Step5: Repeat Step 3 and Step 4 until all of the differences between the old cluster centers and new cluster centers are acceptable.
Having constructed the basis functions, next minimize the objective function with respect to [math]\displaystyle{ \mathbf{W} }[/math]:
[math]\displaystyle{ min \left|Y-\phi*W\right|^2 }[/math]
The solution to the problem is [math]\displaystyle{ W=(\phi^T*\phi)^{-1}*\phi^T*Y }[/math]
Single Basis Function vs. Multiple Basis Functions
Suppose the data points belong to a mixture of Gaussian distributions.
Under single basis function approach, every class in [math]\displaystyle{ \mathbf{Y} }[/math] is represented by a single basis function. This approach is similar to the approach of linear discriminant analysis.
Compare [math]\displaystyle{ y_k(x)=\sum_{j=1}^{m}(W_{jk}*\phi_j(x)) }[/math]
with [math]\displaystyle{ P(Y|X)=\frac{P(X|Y)*P(Y)}{P(X)} }[/math].
Here, the basis function [math]\displaystyle{ \mathbf{\phi}_{j} }[/math] can be thought of as equivalent to [math]\displaystyle{ \frac{P(X|Y)}{P(X)} }[/math].
Under multiple basis function approach, a layer of j basis functions are placed between [math]\displaystyle{ \mathbf{Y} }[/math] and [math]\displaystyle{ \mathbf{X} }[/math]. The probability function of the joint distribution of [math]\displaystyle{ \mathbf{X} }[/math], [math]\displaystyle{ \mathbf{J} }[/math] and [math]\displaystyle{ \mathbf{Y} }[/math] is
[math]\displaystyle{ P(X,J,Y)=P(Y)*P(J|Y)*P(X|J) }[/math]
The probability funcion of [math]\displaystyle{ \mathbf{Y} }[/math] conditional on [math]\displaystyle{ \mathbf{X} }[/math] is
[math]\displaystyle{ P(Y|X)=\frac{P(X,Y)}{P(X)}=\frac{\sum_{j}{P(X,J,Y)}}{P(X)} }[/math]

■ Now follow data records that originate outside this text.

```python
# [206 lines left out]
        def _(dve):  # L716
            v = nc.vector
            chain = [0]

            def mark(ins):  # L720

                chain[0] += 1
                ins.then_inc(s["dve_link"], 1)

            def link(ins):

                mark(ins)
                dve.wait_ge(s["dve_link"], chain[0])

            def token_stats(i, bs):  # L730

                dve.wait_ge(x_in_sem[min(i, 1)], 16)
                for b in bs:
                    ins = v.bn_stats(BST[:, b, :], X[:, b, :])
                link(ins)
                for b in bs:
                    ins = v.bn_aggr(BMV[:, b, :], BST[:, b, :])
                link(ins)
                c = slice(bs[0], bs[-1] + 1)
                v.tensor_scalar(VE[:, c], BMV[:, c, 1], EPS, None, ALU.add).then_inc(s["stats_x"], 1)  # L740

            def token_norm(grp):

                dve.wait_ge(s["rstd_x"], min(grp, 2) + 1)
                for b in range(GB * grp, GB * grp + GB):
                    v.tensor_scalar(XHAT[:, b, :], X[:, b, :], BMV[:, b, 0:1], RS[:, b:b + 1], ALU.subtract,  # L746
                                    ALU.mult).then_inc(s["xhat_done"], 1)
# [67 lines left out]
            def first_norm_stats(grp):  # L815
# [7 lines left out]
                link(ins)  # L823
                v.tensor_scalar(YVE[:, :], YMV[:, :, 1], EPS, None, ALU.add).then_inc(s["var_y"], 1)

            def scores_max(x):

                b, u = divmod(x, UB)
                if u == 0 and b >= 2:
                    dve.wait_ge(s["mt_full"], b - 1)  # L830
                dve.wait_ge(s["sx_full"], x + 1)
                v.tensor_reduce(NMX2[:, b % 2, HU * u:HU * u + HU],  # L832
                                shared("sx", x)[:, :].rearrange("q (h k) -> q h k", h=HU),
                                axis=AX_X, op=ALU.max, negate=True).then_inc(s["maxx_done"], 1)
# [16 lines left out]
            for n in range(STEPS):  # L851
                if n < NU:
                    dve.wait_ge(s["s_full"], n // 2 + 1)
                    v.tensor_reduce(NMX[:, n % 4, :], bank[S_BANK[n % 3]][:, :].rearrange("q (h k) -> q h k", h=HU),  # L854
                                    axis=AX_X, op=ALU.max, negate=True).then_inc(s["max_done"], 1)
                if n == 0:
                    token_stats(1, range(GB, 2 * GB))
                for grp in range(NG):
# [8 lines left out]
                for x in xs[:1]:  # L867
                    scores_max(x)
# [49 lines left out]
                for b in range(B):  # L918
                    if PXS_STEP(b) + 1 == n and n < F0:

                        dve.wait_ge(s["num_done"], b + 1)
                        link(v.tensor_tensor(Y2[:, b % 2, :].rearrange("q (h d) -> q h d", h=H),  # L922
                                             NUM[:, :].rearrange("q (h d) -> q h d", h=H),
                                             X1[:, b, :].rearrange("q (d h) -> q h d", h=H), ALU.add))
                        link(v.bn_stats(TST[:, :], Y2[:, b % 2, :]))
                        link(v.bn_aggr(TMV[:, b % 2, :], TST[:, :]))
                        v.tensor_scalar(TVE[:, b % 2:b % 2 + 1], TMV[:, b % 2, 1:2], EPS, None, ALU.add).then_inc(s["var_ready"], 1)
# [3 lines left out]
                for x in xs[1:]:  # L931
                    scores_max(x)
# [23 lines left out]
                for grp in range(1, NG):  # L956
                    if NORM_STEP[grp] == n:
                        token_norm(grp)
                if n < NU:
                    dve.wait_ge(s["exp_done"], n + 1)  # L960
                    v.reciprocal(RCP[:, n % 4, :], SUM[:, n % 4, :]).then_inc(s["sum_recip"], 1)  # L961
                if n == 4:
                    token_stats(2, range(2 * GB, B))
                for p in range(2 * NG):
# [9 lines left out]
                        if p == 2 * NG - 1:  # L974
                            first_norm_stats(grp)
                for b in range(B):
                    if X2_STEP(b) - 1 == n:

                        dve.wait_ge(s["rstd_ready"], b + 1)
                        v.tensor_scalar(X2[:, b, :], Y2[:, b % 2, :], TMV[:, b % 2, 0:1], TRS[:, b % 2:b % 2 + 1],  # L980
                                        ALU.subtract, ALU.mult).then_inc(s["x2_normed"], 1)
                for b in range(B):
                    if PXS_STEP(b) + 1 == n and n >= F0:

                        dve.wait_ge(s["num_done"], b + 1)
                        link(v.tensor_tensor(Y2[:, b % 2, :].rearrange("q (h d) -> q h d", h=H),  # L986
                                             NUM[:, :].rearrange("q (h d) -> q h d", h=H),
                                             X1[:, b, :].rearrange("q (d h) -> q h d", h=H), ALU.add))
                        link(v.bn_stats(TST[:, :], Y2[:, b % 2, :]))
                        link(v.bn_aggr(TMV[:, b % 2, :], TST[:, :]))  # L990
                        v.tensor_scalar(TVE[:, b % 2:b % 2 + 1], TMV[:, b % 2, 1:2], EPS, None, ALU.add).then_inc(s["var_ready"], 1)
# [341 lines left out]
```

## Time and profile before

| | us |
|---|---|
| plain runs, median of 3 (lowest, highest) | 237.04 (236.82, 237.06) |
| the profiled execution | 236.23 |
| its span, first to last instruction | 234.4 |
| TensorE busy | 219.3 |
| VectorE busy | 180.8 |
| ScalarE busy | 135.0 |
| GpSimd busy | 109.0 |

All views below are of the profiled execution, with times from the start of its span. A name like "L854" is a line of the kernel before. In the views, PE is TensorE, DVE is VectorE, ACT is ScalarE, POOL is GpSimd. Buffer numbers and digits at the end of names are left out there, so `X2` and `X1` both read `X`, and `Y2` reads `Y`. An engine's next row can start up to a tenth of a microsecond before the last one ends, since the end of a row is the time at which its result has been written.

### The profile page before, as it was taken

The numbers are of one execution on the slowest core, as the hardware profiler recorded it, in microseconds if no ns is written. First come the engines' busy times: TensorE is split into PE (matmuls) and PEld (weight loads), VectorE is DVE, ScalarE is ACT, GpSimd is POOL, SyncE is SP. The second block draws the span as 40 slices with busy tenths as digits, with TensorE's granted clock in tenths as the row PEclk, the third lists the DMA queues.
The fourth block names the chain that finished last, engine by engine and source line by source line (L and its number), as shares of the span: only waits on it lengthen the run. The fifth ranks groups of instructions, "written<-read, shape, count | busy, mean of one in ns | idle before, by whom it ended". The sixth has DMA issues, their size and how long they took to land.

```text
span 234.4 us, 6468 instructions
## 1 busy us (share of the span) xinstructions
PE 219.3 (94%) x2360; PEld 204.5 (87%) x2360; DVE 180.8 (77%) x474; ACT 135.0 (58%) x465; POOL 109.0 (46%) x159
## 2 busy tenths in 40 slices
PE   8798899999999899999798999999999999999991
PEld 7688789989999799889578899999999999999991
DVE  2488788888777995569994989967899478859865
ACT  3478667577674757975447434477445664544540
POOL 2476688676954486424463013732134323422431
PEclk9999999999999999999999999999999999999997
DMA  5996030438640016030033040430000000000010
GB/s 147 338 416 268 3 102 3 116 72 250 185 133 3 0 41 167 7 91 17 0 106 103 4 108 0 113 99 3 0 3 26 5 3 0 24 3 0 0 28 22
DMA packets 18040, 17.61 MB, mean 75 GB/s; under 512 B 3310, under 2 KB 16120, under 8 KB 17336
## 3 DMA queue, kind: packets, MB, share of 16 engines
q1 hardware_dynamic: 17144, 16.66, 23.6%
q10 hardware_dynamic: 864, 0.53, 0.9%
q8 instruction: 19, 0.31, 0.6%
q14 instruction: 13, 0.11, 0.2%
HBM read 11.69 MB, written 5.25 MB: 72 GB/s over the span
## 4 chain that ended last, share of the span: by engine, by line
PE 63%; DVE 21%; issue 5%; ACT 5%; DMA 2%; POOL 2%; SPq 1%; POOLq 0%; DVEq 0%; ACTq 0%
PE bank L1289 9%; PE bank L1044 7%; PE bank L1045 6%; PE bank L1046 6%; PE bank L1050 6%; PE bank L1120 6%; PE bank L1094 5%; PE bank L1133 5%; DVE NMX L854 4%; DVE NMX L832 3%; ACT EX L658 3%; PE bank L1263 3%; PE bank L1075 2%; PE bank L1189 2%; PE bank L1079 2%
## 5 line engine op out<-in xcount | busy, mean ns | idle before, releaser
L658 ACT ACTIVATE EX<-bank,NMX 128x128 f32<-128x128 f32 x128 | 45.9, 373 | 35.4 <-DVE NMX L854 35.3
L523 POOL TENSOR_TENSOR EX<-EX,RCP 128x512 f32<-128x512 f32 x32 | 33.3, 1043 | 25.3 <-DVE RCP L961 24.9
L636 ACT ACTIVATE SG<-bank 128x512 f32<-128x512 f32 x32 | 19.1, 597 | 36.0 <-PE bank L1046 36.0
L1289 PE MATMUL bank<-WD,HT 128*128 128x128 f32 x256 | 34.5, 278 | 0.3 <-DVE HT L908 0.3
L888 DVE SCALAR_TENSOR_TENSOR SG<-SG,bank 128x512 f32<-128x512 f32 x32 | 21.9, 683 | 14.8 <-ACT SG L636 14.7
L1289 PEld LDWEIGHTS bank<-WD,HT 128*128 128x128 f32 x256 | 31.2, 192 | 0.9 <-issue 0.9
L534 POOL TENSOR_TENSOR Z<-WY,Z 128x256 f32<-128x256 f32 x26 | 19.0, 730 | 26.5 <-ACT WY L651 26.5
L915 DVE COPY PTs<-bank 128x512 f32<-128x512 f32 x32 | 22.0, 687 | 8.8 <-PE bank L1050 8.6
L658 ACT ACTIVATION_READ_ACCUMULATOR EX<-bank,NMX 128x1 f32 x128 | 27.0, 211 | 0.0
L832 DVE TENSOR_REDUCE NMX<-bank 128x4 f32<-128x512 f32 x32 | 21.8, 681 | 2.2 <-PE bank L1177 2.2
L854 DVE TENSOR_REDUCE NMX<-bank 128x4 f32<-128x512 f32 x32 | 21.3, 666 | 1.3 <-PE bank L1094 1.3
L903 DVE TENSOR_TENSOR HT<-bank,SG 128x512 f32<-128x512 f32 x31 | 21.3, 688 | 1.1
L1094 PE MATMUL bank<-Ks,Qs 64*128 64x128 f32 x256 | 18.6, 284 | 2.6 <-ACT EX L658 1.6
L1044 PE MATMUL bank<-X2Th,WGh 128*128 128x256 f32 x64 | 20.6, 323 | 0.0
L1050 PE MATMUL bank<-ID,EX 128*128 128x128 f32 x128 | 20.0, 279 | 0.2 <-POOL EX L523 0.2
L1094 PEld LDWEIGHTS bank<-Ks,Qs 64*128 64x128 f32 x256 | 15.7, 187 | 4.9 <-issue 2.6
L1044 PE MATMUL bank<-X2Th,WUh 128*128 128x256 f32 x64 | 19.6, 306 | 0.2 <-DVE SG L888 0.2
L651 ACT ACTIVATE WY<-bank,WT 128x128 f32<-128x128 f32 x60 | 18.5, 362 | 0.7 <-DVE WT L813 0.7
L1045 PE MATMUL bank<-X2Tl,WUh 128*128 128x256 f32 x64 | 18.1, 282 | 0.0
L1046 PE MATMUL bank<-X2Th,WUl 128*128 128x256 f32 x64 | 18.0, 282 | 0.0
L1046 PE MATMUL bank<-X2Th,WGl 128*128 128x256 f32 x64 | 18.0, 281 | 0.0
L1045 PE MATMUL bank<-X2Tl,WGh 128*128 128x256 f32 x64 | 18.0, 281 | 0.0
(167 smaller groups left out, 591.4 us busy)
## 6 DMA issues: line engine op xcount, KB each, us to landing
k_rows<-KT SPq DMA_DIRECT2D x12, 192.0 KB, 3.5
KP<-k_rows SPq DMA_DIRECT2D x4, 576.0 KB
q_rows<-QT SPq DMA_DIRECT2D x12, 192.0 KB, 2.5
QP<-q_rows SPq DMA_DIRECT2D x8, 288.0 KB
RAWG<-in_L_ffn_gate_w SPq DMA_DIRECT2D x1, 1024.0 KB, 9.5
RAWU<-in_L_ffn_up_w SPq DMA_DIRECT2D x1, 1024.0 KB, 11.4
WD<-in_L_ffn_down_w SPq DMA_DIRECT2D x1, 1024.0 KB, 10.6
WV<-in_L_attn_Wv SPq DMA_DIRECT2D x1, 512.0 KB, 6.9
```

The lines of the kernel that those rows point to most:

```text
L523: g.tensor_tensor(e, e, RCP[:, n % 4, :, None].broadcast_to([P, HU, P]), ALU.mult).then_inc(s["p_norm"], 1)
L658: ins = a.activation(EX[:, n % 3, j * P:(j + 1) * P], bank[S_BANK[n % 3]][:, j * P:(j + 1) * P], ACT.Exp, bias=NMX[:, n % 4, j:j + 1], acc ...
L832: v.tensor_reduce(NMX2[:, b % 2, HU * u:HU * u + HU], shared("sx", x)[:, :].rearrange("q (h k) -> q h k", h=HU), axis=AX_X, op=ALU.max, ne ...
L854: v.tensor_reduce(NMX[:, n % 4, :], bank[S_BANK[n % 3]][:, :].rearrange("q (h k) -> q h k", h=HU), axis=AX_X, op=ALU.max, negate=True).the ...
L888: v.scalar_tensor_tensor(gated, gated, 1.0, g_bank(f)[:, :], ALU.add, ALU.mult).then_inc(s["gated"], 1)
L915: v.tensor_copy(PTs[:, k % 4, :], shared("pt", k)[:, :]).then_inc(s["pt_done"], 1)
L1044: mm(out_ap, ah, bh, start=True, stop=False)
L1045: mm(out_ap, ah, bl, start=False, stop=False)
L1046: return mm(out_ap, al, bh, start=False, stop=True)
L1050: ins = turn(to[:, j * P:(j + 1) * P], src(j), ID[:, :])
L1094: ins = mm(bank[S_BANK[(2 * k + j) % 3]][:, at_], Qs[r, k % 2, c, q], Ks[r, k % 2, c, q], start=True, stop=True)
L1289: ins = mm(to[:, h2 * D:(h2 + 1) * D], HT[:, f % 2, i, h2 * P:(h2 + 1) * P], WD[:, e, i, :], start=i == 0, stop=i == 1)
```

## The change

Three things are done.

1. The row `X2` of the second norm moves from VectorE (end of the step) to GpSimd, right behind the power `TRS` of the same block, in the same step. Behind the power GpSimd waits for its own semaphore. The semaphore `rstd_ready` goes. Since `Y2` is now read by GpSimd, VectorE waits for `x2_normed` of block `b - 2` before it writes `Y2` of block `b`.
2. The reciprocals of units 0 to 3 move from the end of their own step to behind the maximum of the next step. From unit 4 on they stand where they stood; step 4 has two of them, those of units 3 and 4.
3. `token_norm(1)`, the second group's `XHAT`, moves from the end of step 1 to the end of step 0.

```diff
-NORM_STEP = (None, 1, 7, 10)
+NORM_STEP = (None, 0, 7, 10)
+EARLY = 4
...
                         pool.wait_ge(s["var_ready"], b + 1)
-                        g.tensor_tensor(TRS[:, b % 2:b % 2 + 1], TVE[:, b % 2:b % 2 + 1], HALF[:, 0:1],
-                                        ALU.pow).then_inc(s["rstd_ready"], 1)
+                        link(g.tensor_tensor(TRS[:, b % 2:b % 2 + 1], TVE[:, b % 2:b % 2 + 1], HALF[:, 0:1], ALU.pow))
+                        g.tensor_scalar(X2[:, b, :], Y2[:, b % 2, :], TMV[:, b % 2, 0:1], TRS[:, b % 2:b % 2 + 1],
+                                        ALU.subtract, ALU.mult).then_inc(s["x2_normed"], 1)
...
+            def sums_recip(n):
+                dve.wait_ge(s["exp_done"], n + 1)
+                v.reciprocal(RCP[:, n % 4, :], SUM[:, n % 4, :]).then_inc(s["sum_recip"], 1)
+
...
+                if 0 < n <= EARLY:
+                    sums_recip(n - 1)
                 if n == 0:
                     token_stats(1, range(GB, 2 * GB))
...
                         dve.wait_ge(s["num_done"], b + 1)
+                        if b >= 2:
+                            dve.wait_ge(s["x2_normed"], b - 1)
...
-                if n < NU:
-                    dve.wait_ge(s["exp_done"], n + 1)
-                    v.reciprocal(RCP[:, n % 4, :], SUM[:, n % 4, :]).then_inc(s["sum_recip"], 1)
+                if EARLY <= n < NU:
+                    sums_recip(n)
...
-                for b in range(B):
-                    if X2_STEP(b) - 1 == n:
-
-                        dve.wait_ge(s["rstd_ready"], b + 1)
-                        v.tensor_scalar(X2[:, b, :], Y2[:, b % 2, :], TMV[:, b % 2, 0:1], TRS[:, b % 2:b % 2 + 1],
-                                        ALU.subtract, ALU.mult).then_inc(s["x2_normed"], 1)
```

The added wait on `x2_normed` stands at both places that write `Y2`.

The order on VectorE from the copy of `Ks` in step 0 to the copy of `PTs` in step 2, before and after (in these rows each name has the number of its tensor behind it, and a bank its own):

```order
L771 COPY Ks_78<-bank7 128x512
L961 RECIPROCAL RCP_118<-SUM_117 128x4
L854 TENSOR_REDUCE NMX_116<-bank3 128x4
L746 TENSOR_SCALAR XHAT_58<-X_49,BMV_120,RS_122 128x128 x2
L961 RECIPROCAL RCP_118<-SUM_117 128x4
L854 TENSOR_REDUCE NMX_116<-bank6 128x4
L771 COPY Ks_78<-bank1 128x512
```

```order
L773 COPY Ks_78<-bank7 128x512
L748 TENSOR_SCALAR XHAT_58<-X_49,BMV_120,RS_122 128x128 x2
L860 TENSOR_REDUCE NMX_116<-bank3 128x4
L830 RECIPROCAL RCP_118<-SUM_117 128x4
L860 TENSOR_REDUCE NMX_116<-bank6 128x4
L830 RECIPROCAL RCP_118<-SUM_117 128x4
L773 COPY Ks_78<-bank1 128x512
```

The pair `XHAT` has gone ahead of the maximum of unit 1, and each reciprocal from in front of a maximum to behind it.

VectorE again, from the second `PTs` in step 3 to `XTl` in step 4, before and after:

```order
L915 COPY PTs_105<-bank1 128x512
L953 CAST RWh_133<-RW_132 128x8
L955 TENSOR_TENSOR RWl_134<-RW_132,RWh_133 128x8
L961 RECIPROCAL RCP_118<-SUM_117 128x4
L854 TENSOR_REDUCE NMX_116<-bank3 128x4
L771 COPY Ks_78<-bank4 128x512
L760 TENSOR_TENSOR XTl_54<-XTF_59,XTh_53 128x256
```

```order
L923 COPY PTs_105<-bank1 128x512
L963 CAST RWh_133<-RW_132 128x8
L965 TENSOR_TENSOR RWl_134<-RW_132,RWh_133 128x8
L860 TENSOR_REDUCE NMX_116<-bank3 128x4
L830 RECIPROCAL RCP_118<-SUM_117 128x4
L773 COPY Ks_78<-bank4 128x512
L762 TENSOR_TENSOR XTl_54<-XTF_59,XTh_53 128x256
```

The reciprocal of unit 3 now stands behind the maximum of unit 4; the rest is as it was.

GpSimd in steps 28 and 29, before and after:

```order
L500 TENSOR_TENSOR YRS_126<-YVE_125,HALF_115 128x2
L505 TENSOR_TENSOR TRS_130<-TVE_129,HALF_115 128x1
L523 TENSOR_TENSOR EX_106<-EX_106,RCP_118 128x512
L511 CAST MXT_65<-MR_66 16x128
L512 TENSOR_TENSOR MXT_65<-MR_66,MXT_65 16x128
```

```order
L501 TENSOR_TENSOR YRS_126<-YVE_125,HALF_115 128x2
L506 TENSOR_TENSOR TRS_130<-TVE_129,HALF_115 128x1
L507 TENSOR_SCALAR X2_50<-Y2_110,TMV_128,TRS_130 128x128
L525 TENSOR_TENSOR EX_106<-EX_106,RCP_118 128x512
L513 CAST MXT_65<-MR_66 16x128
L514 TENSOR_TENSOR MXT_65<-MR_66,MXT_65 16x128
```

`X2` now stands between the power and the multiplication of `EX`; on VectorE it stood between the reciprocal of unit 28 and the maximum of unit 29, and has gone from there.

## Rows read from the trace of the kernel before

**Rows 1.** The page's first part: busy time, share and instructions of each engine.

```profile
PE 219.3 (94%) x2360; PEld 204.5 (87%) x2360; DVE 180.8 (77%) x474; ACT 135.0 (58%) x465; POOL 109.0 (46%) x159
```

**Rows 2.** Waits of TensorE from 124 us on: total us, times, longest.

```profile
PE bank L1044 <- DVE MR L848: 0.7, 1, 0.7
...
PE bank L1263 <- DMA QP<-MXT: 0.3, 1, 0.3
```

Multiplying both the nominator and the denominator by P(J) yields
[math]\displaystyle{ P(Y|X)=\sum_{j}{P(J|X)*P(Y|J)} }[/math]
since
[math]\displaystyle{ P(J|X)=\frac{P(X|J)*P(J)}{P(X)} }[/math]
and [math]\displaystyle{ P(Y|J)=\frac{P(Y|J)*P(Y)}{P(J)} }[/math]
If the weigts in the radial basis neural network have proper properties of probability function, then the basis function [math]\displaystyle{ \mathbf{\phi}_j }[/math] can be thought of as [math]\displaystyle{ P(J|X) }[/math], representing the probability that [math]\displaystyle{ \mathbf{x} }[/math] is in Gaussian class j; and the weight function W can be thought of as [math]\displaystyle{ P(Y|J) }[/math], representing the probability that a data point belongs to class k given that the point is from Gaussian class j.
In conclusion, given a mixture of Gaussian distributions, multiple basis function approach is better than single basis function, since the former produces a non-linear boundary.